I have found the last couple of months draining, and have had great difficulty getting inspired about anything. I recognize that I am to blame for this because as usual, I have had expectations beyond my ability. It is not reasonable to hoof it round Nice and stay up late every night, come back and work hard on my assignment for University and then rush around like a headless chicken all summer holidays without paying the consequences.
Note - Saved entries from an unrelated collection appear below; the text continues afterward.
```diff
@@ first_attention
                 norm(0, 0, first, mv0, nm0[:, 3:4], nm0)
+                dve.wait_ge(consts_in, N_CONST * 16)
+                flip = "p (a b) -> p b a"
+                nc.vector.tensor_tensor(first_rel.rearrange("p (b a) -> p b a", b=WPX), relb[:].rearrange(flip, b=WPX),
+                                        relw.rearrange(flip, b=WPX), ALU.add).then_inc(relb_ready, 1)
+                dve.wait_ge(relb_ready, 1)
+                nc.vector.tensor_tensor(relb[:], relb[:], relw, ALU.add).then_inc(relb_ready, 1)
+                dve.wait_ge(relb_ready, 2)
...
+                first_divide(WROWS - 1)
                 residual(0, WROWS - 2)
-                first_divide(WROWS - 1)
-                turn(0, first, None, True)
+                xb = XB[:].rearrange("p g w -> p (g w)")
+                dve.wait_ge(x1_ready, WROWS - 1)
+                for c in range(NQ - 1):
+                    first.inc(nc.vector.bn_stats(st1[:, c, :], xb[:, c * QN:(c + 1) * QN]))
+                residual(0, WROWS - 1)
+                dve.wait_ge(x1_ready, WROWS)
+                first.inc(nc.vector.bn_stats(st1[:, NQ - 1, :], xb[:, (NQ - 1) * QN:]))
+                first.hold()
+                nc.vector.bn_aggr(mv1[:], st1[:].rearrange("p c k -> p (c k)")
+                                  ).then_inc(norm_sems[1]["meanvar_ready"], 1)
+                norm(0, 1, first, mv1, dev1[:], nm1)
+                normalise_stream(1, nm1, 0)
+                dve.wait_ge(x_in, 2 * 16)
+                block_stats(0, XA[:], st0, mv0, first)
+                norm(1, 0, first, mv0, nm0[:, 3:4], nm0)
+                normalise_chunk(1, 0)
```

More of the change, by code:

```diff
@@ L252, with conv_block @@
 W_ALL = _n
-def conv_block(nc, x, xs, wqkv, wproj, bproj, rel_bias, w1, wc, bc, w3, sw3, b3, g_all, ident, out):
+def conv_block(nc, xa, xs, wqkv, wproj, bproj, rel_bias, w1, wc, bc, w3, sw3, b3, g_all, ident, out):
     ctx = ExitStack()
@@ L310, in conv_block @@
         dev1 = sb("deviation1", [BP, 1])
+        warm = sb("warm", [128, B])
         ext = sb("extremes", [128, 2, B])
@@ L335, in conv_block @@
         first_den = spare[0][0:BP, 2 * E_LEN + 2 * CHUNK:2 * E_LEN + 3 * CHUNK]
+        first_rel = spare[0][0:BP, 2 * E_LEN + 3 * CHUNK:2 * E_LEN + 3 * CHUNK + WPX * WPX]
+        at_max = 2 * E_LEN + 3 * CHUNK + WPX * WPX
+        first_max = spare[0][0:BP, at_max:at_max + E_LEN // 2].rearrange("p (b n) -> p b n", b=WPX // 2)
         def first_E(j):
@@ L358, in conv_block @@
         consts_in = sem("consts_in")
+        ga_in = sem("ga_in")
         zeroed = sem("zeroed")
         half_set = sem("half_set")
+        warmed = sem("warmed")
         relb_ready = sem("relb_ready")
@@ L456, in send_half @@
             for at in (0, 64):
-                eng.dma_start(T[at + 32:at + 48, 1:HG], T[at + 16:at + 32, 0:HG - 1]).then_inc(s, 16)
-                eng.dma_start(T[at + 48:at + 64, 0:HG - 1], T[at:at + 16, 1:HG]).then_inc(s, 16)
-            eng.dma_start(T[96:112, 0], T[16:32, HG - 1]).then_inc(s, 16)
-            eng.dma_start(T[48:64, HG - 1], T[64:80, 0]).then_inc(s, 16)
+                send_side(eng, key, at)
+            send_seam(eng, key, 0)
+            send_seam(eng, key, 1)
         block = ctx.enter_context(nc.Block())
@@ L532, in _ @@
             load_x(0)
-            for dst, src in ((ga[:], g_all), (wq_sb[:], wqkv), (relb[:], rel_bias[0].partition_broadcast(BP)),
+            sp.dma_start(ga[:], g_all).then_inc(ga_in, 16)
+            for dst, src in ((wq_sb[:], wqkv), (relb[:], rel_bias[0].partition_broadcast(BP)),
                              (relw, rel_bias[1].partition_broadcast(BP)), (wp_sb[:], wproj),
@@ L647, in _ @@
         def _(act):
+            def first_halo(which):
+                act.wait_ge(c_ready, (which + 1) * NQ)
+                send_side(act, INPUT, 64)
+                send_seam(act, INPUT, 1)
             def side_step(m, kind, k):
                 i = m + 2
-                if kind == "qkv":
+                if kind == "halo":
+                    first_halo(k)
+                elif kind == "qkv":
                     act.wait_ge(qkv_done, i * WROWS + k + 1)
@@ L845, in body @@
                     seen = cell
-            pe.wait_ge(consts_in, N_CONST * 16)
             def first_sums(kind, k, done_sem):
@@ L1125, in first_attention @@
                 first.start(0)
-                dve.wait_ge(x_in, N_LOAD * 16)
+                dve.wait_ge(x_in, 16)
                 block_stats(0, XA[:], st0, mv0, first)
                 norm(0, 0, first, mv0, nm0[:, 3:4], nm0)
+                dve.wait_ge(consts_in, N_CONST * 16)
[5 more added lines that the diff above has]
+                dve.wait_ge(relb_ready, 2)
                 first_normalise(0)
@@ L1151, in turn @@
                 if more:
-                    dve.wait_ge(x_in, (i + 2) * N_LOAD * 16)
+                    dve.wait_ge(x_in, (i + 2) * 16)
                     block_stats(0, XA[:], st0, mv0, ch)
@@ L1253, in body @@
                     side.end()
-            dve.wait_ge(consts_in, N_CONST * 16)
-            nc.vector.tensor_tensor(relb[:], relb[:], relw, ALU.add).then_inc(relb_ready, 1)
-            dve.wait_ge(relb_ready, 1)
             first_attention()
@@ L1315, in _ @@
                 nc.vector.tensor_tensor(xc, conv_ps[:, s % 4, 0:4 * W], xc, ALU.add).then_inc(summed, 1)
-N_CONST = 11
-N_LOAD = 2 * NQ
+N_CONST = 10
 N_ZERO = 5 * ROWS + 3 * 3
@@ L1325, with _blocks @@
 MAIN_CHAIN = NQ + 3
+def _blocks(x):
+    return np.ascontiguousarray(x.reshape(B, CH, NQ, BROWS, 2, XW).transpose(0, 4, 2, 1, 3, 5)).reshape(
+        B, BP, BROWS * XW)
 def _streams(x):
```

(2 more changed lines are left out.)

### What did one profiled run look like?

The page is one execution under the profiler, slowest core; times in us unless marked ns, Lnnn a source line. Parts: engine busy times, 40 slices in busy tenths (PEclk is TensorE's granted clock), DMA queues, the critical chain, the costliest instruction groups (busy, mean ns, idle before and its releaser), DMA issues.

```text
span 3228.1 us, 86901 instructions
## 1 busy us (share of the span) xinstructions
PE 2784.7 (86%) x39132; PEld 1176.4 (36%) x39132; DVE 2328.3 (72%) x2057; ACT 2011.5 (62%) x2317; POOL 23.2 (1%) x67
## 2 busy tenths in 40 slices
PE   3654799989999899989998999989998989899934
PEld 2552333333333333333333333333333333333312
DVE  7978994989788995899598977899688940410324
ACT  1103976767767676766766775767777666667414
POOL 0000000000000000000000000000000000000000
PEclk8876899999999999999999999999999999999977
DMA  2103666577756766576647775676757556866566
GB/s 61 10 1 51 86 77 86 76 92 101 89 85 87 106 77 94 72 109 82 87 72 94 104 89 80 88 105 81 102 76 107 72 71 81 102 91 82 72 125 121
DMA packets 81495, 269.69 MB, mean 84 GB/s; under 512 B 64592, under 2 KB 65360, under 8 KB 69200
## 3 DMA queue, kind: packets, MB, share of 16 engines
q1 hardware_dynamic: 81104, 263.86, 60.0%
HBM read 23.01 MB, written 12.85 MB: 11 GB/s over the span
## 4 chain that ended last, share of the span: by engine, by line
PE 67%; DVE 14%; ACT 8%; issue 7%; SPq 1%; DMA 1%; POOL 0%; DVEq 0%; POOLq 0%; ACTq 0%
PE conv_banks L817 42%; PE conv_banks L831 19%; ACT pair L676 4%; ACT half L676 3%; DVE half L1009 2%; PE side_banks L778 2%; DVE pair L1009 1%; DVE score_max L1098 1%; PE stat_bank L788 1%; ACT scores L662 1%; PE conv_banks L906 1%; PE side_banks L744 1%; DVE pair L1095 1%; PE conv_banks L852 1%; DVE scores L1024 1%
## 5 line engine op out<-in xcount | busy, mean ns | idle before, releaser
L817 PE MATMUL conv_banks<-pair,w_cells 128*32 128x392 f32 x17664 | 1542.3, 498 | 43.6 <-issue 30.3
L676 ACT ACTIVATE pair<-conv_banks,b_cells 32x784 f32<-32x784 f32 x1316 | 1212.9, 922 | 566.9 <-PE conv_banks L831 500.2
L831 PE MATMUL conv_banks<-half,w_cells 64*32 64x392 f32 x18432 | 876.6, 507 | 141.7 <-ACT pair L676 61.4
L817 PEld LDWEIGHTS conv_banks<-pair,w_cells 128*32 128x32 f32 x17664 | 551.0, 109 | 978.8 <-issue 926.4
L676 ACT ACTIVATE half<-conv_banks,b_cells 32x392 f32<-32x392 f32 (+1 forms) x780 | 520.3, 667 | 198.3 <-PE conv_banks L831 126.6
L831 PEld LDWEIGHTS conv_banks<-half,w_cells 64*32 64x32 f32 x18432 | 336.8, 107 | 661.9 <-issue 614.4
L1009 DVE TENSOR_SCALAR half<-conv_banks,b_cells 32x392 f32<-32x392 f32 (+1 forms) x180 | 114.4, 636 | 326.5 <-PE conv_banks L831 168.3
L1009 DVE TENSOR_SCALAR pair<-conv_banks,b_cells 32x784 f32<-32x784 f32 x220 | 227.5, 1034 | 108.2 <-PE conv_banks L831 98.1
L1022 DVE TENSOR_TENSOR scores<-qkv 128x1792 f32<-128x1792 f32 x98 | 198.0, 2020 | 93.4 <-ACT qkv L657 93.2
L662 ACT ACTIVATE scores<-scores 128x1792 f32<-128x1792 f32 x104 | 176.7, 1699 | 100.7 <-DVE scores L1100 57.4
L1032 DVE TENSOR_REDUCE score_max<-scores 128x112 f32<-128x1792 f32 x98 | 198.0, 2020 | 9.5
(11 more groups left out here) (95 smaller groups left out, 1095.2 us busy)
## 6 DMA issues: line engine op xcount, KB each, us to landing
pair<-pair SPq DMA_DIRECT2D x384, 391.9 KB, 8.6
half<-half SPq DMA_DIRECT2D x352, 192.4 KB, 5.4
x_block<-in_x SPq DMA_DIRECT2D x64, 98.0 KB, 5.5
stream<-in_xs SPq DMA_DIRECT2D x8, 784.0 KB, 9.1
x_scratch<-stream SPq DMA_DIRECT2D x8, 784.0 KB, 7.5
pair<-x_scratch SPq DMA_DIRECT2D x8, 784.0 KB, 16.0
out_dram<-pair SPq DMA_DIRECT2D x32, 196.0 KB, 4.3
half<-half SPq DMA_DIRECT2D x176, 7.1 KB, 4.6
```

However, I still play mind tricks with myself and demand that I be super human and stay feeling fine.

I ignore all my body signals that it is time to slow down and this time the consequence is that I am exhausted and my knees have had enough. So now I am back in the system of consultants' appointments and the medical system is back to playing the tune that I must heed, at least to some extent. This time however, I at least feel that I know my way round a little better and I know my orthopaedic consultant well enough to be politely rude without offending him. It's interesting how things have changed over the two years since I last saw him. He predicted my new hip would give me a new lease of life and that I would overdo it. He also predicted that it would be my knees that would slow me down and that I would be back. So he was right!

This time as we discussed the options for my knees I felt much more at ease. The confidence that I have gained from getting to know him from before, plus my involvement with Arthritis Care and Challenging Arthritis meant I was able to ask him lots of questions about the various procedures and how the surgery would affect my life style. After agreeing on a possible way forward, I felt relaxed enough to ask him if he felt confident to perform the operation he was suggesting. Rather than take offence he spoke honestly about his confidence and this immediately put me at my ease. I could not help teasing him as I left that I would be checking up on his performance records later, just to make sure. Building a two way adult relationship has been worth all the effort. I can't say that it is easy and I'm still nervous about talking to the anaesthetist and others about what I will need to ensure my post-operative time is comfortable. But I know I must look after myself and tell them everything. Otherwise there is no way they can support my recovery properly and lets face it folks they want us to recover well just as much as we do.

I now feel that at least things can turn a corner. Yes I am drained but I guess I should look forward positively. I have faced a dragon and survived. Now I just need to take one step at a time. Ha! Ha! Ha!